[Problem details]: State the number of lines that hold "valid" in the records below, with no other words.

Stored items

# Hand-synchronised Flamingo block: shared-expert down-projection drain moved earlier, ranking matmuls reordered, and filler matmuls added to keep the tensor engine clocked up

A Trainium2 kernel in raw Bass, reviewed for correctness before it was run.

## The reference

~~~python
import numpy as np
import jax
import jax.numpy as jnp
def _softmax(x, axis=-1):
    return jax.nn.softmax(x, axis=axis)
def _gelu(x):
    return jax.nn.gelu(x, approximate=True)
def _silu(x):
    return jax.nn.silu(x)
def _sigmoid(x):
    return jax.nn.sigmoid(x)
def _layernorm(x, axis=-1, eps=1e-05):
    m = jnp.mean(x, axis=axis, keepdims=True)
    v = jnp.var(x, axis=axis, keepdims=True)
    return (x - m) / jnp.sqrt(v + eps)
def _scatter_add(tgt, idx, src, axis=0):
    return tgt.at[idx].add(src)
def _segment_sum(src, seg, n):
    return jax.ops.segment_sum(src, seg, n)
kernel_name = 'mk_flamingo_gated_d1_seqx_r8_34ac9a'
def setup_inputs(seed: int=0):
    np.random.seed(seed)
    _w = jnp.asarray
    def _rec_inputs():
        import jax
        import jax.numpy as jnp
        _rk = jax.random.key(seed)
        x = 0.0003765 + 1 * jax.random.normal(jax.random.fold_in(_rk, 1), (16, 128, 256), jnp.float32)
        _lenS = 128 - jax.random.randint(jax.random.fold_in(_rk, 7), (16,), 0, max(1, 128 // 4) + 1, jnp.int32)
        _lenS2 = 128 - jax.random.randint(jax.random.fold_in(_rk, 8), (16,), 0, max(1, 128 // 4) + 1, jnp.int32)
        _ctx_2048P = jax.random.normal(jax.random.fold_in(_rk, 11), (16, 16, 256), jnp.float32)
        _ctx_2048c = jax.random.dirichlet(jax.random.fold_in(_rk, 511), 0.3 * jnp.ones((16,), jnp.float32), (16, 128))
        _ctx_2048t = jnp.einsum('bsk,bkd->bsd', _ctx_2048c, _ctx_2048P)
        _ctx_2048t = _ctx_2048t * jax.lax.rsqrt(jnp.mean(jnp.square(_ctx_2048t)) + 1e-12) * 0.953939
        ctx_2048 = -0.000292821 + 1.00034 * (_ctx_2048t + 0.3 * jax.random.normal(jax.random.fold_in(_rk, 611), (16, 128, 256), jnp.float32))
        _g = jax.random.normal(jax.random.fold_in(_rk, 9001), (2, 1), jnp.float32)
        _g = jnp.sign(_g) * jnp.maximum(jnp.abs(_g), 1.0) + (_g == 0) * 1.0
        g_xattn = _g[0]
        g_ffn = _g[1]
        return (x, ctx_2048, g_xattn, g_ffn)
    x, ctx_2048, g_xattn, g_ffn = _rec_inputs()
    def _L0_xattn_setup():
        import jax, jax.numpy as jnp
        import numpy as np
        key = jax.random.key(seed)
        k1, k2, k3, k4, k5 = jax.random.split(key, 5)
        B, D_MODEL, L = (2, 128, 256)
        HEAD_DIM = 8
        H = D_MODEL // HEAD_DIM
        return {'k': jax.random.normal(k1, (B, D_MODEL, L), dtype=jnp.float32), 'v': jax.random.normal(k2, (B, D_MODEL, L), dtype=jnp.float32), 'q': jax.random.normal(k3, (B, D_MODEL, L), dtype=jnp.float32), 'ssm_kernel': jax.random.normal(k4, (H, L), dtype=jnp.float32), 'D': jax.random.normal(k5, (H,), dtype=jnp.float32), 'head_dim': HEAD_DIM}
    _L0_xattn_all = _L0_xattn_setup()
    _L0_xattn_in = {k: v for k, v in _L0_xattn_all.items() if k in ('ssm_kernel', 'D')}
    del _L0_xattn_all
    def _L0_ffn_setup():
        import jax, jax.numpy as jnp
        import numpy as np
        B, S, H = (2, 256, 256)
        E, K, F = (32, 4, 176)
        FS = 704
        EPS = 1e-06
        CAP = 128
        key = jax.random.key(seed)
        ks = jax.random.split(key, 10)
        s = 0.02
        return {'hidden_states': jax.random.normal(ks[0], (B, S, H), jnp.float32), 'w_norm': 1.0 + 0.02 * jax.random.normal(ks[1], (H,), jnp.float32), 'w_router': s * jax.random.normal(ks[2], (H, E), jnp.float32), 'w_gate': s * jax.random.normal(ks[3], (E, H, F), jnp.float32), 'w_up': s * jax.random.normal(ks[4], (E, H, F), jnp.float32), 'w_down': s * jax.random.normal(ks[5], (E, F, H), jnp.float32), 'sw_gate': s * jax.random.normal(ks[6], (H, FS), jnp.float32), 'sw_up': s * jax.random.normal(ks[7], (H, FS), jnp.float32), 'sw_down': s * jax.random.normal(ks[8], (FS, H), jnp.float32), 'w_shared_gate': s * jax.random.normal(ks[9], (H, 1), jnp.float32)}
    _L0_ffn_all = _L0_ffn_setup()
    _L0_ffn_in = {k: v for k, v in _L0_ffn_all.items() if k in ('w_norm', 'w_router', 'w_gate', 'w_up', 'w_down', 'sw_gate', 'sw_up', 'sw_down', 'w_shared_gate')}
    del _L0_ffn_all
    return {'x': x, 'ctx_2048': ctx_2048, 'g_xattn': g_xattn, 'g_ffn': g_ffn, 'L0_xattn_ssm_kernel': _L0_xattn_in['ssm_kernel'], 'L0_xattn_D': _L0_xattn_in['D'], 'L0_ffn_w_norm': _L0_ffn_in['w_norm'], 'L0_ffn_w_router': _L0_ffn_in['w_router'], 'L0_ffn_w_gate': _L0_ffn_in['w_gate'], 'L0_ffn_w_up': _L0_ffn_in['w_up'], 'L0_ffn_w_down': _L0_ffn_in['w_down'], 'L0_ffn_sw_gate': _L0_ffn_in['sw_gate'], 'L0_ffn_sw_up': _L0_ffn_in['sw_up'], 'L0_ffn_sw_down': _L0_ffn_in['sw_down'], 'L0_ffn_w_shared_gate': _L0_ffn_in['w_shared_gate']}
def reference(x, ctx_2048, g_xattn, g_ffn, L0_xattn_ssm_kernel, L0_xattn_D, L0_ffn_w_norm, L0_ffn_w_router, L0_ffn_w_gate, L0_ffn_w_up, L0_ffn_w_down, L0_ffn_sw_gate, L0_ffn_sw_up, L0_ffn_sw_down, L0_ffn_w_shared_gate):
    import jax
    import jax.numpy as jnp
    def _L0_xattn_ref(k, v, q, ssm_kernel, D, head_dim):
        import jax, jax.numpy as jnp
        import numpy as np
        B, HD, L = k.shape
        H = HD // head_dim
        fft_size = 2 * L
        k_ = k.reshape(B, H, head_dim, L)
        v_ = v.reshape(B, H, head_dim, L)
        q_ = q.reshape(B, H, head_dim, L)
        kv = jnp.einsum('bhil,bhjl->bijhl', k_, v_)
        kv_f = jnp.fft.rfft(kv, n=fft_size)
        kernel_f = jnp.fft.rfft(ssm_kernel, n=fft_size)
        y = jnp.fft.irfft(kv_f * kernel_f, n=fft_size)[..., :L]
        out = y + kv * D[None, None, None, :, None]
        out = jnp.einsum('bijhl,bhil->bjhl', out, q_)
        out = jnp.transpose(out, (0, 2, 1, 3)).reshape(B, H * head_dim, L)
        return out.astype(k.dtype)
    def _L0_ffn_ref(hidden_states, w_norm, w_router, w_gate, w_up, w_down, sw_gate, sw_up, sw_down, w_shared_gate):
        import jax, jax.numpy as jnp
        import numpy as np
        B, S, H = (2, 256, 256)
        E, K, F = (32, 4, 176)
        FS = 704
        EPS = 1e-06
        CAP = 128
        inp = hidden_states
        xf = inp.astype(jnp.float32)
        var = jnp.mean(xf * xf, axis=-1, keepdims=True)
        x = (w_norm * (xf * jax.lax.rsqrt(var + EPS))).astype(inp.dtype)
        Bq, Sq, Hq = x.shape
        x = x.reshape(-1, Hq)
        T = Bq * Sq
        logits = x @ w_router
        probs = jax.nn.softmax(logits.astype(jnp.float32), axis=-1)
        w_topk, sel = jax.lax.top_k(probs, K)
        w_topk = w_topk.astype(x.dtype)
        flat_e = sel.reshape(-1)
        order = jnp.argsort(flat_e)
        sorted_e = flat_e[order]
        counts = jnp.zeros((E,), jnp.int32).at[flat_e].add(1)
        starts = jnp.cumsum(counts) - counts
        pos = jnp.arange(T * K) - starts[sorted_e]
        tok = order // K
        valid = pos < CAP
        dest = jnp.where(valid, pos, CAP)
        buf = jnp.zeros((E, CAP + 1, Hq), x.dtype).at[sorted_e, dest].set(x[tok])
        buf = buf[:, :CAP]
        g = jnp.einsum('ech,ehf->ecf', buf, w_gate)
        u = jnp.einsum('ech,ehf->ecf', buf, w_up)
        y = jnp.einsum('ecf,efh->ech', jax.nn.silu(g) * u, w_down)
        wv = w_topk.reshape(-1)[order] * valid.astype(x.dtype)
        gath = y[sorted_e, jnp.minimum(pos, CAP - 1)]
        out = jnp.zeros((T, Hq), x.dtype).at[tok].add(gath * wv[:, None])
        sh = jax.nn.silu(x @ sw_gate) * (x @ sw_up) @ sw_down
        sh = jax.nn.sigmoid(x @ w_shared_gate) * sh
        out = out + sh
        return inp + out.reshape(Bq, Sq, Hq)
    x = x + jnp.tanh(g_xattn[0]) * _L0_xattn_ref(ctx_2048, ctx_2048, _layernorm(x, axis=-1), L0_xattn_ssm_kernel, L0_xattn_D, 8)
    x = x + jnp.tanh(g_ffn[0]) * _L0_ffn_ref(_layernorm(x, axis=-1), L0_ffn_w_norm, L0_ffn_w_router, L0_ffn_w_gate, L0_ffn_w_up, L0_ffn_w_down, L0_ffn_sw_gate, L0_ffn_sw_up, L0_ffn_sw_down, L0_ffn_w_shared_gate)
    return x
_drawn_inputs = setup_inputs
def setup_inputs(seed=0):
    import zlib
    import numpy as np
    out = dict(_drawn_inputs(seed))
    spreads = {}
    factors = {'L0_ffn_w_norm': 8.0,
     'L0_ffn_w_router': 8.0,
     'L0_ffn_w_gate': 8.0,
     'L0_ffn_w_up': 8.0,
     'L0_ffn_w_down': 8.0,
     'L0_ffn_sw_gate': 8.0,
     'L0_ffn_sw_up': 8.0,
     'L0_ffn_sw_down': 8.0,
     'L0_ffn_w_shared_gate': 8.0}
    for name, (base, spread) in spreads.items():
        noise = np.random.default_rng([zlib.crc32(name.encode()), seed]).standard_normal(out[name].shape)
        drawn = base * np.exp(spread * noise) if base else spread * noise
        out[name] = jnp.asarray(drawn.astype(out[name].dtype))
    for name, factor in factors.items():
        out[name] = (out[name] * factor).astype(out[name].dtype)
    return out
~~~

[Task result]: 3